═══ TASK DATA ═══

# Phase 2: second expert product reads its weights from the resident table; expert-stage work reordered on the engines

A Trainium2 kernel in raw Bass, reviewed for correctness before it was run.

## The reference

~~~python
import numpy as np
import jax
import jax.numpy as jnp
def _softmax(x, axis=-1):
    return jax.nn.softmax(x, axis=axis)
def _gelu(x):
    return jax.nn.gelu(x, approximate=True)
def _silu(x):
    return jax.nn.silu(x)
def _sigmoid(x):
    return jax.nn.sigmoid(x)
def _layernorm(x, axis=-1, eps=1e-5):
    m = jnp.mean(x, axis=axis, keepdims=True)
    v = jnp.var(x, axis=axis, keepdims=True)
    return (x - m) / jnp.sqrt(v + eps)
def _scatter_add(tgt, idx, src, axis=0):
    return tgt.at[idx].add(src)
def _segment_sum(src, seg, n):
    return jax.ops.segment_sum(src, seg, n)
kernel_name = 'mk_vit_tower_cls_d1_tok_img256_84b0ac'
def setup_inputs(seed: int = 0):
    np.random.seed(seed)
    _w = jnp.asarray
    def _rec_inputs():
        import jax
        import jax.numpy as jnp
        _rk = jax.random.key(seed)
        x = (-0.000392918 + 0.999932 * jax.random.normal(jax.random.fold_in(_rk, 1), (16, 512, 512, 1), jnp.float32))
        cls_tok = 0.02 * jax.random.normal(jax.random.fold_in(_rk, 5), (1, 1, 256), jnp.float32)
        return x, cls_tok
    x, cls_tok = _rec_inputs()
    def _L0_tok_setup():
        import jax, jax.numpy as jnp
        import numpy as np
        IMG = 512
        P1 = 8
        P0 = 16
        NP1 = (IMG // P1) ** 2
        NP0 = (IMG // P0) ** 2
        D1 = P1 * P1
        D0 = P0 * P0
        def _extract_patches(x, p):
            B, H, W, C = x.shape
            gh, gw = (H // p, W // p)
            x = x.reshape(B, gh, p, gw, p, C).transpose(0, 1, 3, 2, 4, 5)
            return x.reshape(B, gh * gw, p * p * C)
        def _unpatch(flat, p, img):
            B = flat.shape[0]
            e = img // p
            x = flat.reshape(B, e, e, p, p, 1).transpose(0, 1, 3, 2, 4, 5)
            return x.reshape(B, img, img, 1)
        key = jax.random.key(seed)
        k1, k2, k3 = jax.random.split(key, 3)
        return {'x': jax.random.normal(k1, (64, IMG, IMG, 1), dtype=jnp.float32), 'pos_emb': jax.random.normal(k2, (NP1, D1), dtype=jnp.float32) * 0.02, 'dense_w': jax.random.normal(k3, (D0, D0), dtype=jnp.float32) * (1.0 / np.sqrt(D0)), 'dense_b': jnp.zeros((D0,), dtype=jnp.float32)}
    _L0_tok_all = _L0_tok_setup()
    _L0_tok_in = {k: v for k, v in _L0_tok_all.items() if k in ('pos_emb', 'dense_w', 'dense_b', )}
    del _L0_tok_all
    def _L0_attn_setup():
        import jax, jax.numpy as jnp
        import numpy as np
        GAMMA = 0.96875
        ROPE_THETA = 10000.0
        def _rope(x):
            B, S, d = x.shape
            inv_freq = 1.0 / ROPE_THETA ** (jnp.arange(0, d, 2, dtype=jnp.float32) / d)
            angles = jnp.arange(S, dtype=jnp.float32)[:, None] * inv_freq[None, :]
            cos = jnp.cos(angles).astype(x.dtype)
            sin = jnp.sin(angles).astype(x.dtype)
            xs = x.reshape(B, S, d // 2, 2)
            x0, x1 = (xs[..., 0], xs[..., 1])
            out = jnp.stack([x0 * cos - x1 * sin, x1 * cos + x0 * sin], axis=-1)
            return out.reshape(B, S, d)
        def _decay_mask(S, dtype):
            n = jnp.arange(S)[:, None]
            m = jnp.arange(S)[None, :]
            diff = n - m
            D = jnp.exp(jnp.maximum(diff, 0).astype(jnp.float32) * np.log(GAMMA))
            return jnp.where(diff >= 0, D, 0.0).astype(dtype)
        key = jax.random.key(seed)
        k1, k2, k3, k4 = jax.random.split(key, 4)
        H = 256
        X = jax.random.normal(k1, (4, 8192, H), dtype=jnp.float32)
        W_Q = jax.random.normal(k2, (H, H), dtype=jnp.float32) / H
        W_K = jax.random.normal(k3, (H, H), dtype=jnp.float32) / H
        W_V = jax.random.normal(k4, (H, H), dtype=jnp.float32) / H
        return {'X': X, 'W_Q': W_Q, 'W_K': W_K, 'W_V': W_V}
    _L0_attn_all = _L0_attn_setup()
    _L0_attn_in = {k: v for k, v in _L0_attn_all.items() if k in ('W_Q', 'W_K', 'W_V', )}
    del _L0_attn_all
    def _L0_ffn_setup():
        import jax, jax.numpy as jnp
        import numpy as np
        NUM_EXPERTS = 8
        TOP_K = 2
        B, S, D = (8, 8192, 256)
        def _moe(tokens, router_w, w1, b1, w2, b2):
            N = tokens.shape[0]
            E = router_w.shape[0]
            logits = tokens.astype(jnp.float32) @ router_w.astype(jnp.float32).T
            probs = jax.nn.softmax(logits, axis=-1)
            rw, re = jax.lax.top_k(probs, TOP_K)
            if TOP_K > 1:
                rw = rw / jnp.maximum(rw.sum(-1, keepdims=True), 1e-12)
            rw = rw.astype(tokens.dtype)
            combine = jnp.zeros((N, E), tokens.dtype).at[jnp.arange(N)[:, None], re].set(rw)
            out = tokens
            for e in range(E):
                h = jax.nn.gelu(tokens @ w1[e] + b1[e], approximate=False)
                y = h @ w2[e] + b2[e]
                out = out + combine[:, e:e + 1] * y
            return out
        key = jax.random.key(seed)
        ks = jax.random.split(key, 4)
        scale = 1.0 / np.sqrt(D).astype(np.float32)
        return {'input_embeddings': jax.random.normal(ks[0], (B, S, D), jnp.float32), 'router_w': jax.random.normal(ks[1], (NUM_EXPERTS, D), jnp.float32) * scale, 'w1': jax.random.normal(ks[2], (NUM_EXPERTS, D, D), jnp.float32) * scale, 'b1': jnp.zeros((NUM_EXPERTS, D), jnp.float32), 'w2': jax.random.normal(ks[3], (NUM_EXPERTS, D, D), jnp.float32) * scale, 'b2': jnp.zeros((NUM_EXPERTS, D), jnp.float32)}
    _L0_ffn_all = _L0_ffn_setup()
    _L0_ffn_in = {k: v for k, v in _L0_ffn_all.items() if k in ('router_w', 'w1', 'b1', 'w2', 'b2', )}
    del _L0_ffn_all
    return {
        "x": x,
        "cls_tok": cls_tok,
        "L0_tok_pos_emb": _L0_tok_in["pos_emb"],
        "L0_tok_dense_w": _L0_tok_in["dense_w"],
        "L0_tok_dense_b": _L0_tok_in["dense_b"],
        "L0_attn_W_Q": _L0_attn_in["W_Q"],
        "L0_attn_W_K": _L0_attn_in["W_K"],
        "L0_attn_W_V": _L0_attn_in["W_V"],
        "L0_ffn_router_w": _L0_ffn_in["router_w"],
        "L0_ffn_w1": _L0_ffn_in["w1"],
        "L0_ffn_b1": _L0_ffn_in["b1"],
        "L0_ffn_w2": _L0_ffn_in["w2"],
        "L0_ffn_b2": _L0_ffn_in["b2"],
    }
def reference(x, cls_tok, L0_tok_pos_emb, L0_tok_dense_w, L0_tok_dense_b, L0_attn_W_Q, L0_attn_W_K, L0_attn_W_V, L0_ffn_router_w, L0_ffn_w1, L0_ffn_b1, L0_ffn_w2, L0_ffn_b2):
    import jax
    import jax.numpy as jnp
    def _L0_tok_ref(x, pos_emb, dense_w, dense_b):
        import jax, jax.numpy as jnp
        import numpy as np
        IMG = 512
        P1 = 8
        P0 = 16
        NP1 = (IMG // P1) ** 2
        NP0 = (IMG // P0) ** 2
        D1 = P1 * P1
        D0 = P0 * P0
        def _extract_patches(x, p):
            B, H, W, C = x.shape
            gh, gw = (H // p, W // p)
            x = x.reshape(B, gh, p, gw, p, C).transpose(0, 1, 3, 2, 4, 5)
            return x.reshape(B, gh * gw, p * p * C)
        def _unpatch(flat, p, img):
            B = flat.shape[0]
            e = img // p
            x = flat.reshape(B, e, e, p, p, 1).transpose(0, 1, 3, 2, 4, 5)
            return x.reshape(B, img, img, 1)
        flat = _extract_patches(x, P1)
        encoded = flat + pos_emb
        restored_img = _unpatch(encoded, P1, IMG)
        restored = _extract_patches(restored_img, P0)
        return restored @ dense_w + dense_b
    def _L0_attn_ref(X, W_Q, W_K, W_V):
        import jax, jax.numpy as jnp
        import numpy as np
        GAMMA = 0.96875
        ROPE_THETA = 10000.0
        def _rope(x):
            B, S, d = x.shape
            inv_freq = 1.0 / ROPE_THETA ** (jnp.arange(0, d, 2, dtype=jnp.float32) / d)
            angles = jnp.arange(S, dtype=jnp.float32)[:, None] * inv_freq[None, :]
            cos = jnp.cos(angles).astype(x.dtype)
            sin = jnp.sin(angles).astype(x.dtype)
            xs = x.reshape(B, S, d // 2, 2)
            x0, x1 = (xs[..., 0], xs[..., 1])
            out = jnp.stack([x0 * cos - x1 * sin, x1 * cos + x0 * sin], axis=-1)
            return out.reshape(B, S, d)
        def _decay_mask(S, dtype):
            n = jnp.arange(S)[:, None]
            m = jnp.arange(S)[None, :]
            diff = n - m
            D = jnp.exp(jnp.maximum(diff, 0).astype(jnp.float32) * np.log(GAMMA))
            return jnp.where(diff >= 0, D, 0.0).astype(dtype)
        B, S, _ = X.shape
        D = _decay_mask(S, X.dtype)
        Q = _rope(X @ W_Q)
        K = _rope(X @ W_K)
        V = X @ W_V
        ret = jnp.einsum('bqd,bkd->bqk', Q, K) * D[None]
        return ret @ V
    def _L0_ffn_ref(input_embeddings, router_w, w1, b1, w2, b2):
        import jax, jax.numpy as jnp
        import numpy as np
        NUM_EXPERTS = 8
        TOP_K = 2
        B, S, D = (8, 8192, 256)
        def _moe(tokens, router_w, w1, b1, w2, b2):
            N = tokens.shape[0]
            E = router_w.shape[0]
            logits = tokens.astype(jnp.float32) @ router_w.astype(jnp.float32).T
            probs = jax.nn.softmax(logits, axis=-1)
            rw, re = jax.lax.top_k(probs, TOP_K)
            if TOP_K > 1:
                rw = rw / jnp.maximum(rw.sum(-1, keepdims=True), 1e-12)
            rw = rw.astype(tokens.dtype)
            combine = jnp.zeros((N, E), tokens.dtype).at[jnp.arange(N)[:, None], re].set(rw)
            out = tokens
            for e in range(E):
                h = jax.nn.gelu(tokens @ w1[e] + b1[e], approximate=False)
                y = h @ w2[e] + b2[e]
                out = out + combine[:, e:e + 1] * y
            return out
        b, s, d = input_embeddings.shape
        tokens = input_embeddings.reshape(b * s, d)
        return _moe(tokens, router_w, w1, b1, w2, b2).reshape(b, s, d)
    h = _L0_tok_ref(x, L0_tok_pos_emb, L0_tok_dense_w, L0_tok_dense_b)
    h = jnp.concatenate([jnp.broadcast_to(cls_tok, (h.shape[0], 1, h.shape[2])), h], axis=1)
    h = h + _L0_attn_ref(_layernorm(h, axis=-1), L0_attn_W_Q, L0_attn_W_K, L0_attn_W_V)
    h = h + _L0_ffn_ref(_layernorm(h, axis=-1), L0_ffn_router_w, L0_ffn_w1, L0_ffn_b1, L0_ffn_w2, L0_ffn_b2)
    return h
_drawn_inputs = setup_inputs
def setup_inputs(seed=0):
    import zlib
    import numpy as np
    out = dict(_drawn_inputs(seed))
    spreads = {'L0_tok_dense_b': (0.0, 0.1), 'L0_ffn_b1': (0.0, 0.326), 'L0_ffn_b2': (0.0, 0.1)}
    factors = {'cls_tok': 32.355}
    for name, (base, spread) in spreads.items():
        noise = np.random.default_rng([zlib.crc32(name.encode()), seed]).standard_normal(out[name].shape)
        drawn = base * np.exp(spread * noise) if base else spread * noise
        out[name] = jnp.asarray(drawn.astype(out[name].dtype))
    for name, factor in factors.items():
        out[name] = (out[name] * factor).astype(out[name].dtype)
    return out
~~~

═══

Please state how many lines in the entries include the string "split", giving no more than the number.

[SOLUTION FOR THIS EXERCISE]
3